As far as NVIDIA drivers go, here is the official documentation on how to install and uninstall them if needed: https://en.opensuse.org/SDB:NVIDIA

It may be possible that you have Secure Boot enabled in your UEFI/BIOS. NVIDIA drivers generally work better with Secure Boot disabled, so make sure you do that before doing anything else. NVIDIA is one of the few hardware vendors that still has proprietary kernel modules (drivers that aren't just built into the Linux kernel like LITERALLY EVERYTHING ELSE IS,) so getting them to work can sometimes be tricky for first-timers.
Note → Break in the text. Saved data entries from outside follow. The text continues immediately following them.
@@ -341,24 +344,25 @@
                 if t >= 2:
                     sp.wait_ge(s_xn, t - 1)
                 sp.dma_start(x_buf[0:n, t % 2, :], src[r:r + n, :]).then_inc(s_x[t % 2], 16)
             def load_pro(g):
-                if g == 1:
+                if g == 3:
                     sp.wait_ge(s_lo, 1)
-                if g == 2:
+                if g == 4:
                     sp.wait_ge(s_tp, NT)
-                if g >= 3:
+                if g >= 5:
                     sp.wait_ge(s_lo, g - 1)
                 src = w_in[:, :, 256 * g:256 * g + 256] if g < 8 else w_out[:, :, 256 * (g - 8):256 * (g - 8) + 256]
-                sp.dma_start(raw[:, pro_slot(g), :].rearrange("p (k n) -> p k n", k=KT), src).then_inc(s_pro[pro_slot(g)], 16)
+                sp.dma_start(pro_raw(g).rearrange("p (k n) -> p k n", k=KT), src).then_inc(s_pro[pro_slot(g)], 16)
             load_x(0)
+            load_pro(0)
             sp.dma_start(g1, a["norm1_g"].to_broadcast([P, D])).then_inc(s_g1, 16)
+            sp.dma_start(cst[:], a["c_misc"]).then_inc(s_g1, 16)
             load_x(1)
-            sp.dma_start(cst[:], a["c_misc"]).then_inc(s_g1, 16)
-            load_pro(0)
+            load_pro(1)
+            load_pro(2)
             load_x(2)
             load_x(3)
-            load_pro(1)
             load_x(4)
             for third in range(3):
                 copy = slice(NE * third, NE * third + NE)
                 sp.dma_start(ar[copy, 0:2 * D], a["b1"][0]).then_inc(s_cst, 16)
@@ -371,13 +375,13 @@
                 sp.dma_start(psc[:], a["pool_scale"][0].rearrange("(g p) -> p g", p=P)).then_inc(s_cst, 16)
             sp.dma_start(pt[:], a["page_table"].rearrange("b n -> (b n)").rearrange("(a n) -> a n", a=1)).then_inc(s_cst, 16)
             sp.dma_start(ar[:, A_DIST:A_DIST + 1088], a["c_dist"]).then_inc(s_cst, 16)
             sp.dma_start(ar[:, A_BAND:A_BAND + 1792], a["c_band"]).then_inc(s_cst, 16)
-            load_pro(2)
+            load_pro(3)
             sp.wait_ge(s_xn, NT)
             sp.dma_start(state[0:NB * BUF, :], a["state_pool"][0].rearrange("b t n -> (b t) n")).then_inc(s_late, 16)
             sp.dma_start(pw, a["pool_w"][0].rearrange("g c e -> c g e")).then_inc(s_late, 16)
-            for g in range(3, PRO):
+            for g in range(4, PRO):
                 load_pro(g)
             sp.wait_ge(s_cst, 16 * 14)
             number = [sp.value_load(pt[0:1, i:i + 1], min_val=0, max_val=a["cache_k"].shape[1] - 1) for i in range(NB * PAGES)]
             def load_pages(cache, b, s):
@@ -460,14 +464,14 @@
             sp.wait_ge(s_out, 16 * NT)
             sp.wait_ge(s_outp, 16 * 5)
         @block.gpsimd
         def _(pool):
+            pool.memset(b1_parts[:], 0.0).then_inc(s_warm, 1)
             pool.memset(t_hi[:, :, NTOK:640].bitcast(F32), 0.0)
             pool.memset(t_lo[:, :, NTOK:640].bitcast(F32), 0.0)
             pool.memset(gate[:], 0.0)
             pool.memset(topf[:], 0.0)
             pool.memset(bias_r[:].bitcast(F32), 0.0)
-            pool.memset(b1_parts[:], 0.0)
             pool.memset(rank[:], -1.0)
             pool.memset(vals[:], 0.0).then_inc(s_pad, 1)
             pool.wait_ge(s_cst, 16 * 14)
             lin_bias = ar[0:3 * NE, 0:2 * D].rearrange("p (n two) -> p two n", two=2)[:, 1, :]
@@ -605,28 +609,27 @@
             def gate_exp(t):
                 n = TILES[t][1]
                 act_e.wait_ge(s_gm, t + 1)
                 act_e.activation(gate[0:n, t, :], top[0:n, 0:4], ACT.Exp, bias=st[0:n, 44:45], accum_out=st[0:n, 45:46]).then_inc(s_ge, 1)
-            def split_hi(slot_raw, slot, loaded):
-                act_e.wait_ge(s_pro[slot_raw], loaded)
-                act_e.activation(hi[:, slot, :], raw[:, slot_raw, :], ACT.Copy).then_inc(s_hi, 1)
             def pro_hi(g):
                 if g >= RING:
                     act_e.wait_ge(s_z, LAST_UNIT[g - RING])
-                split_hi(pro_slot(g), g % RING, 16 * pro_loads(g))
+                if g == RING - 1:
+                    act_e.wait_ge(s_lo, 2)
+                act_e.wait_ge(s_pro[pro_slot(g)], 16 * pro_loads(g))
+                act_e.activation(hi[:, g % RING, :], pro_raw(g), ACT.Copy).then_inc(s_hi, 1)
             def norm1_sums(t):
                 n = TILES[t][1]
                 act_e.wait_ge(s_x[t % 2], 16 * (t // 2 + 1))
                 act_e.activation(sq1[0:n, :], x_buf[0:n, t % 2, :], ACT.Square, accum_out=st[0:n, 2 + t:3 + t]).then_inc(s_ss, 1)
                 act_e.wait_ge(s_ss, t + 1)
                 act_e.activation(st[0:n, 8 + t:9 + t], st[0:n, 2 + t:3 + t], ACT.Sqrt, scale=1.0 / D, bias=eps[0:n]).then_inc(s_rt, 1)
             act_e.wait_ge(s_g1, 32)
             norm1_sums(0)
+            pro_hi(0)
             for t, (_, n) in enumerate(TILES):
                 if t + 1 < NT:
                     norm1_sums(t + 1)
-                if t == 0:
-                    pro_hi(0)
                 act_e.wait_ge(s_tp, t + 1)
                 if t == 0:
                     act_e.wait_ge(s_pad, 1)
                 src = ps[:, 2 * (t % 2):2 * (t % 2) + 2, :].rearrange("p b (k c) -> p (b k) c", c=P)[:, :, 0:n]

If you can't figure it out, let me know.
Yeah, I know I could have used xfce or gnome, but decided to go for KDE since that was the one I used last.
I used the official driver documentation, except the one click installation of course didn't work (clicking the link opens the ytm or whatever file, saving it and trying to start it with YaST returns that it doesn't contain any instructions for yast. Other 1 click install links work at least, just the nvidia drivers are somehow broken). I installed the repository and so on and given that I have the whole Nvidia setting app going on now I'm sure *some* driver must be active, but hot damn this is convoluted to find out. Previously there was a menu point in the system settings where one could simply check in an out third party drivers.
Or just a simple device manager would be nice.
 
Yeah, I know I could have used xfce or gnome, but decided to go for KDE since that was the one I used last.
I used the official driver documentation, except the one click installation of course didn't work (clicking the link opens the ytm or whatever file, saving it and trying to start it with YaST returns that it doesn't contain any instructions for yast. Other 1 click install links work at least, just the nvidia drivers are somehow broken). I installed the repository and so on and given that I have the whole Nvidia setting app going on now I'm sure *some* driver must be active, but hot damn this is convoluted to find out. Previously there was a menu point in the system settings where one could simply check in an out third party drivers.
Or just a simple device manager would be nice.
Damn :c
If you run nvidia-smi in the terminal, does it output anything?

Honestly, I would have recommended Mint if I knew you were going to be stuck in NVIDIA driver hell; it has a similar driver manager utility to that of Ubuntu's.